JJ: Right, it would be the same thing on a fretless bass, it would have to be perfectly arched, and your fingers would have to be in the perfect spot. He just went for it. Then he did the thing with putting polyurethane and epoxy coating on the neck after filing it down to help spaces. He was on it!

AAJ: I wonder if you agree with this, but this idea of overcoming the frets is something important that he shared with Duane. Jaco filed his down, and Duane did it with his slide.

JJ: Hey, that's right! Great analogy. I never thought of it like that, but the slide does give it that bending quality that gets beyond the static note.

AAJ: And, like Jaco, he took the instrument to a new place. He started out in the Elmore James tradition, but when you listen to things he did, like on "Mountain Jam," he used the guitar like a horn and took it to a whole new place.

JJ: It's what made him unique, he went beyond the confines of the stereotypes of what the instrument was, just like what Jaco did with the bass.

AAJ: You know, from reading about Jaco, you get the impression that by the '80s he was kind of out of it, and wild. But on the video you did together he seemed so lucid, and grounded, and funny. So the black-and- white biographical sketches of him that portray him as flipped-out in the '80s aren't necessarily true?

JJ: There might have been some episodes and some events, and he was going through some stuff. But the music was very grounding to him. It gave him a focus, and this video was something he wanted to do, and he didn't want to do it without me, and he stuck to his word.

So what you saw on that video was someone on the job, some of the stuff what was said about him was probably true, and some was probably blown out of proportion. But a lot of things were true that his family and I knew about. He had lost his wife Ingrid, who I believe just passed away this year.
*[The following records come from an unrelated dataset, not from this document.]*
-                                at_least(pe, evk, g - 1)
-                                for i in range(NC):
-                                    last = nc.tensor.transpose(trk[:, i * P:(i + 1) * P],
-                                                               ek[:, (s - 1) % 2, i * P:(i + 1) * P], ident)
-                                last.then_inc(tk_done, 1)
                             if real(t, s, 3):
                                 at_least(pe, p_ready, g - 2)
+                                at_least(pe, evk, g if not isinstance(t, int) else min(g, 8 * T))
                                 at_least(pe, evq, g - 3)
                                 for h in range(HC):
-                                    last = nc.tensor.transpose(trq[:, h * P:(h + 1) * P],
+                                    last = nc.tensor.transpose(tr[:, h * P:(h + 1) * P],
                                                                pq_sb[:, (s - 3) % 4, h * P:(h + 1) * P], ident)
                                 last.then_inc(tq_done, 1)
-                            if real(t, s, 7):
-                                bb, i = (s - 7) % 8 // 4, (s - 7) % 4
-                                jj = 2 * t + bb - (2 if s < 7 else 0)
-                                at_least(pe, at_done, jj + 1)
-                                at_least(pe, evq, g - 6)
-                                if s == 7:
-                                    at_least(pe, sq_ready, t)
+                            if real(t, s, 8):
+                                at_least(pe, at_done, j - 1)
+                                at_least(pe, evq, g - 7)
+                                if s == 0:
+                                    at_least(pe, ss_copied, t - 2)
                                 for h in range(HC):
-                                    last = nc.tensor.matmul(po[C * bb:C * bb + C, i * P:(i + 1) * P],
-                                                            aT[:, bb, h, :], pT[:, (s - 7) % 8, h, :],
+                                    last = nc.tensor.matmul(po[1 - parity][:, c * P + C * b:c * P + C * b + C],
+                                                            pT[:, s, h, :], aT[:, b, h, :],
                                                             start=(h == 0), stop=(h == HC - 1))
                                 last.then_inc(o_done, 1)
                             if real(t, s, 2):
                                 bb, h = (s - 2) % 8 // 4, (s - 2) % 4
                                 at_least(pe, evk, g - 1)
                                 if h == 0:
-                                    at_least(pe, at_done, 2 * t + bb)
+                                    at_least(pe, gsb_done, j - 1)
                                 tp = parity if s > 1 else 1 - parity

But for that video he was grounded.

AAJ: So you guys saw each other regularly during the '80s?

JJ: Yes, but it was generally something to do with this project or some other educational project—teaching and clinics. I might come and hang out with him at a session. He put a band together, but it didn't work out, and that's when I knew things were really getting bad for him. At that time he wasn't getting the respect he should have received from his fellow musicians.

He took a job he probably shouldn't have taken, and when you take those kinds of jobs it rarely works out well. But he took it for the money. Over the time we had been planning this he'd gone through a lot, he'd broken his arm in Europe and it was tough, but he manned-up when we did the video. He showed up early, and we left early. We were there at 8:30 and left an hour and a half early at 3:30—it was scheduled to go from nine to five.

AAJ: Your conversation with Jaco for his Modern Electric Bass video is a great piece of history, a treasure for bass fans, and of course a must for modern electric bass players. You must be pretty proud of that achievement.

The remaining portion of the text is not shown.